City ought to keep airport

And then act like it has one

By FREDERICK WEBER | Posted: Sunday, May 20, 2012 7:15 am
Albert Einstein said, “We can’t solve problems by using the same kind of thinking we used when we created them.”
The city hasn’t done much to manage or improve Kalispell City Airport over the last 30 years. The runway and taxiways have had minimal maintenance, and there have not been any navigation, communication or safety upgrades during that time.

Pilots using Kalispell City Airport have had to endure rock chips, prop damage, landing gear and strut damage, and a host of other inconveniences because this airport has been lacking in the care necessary to keep it safe and worry free. I can remember one business leader having his prop ruined. He trained at the airport, got his pilot’s license, and proudly arrived one day, 30 years ago, with his brand-new airplane. It seems like it wasn’t 15 minutes before the aircraft found a gopher hole, and his $30,000 prop hit the ground.

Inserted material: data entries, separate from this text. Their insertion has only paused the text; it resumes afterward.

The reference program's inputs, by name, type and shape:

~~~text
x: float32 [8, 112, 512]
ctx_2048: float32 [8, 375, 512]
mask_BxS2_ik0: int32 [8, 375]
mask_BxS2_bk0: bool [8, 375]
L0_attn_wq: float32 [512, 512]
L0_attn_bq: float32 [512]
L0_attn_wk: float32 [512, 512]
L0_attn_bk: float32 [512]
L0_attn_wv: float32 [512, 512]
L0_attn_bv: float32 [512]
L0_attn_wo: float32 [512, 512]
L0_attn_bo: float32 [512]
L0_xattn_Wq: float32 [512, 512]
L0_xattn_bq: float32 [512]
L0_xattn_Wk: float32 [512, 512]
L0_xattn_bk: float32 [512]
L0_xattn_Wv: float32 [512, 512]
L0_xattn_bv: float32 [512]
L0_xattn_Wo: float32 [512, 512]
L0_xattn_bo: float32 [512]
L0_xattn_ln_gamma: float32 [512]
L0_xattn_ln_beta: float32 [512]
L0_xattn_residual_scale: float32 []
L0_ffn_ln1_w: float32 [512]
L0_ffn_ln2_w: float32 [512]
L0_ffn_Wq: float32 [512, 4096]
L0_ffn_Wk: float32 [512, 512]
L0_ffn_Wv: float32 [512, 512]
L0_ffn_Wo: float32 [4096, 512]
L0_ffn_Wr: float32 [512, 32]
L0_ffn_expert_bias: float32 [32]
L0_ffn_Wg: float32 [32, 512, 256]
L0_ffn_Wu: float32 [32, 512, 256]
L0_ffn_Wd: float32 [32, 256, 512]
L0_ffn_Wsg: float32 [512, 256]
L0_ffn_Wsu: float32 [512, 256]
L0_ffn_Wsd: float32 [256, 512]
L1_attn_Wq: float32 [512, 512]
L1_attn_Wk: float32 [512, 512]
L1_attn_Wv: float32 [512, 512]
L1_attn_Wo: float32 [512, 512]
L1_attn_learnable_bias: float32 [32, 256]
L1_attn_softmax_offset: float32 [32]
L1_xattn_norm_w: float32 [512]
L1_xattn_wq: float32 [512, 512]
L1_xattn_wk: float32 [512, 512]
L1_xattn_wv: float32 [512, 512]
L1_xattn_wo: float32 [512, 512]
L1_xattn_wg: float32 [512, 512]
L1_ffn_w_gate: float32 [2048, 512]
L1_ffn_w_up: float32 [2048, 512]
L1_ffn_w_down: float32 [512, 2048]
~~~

I remember the gentleman’s displeasure; he was quite vocal that the airport should’ve never had gopher holes where airplanes operate. I remember someone from the city told him the airport was there for him to use at his own risk. Well, the man disappeared forever from City Airport.
I personally have lost props at City Airport. My solution was to try minimizing operating propeller driven aircraft at the airport and move to helicopters. But now, even helicopter movement on the airport seems to be subject to some citizen criticism.
Helicopter criticism stems mostly from noise. Most pilots do their best to fly neighborly, in a way that reduces a visual or audible imprint on the surface. To me, the noise issue is probably the least problematic, although it certainly can be argued that if you live near the airport you’re going to hear aircraft.

That fact should be expected; however there are many more noises in the community that are louder and more obnoxious than aircraft. Import cars with loud mufflers, Harley-Davidsons and lawn mowers come to mind, specifically. We do nothing to mitigate those.
I place helicopters in the same category as emergency vehicles. When ambulances, fire trucks and law-enforcement vehicles fly through town with their sirens wailing, most people reckon they’re going somewhere for the common good, but we can all acknowledge that they are part of the pulse of living in the city.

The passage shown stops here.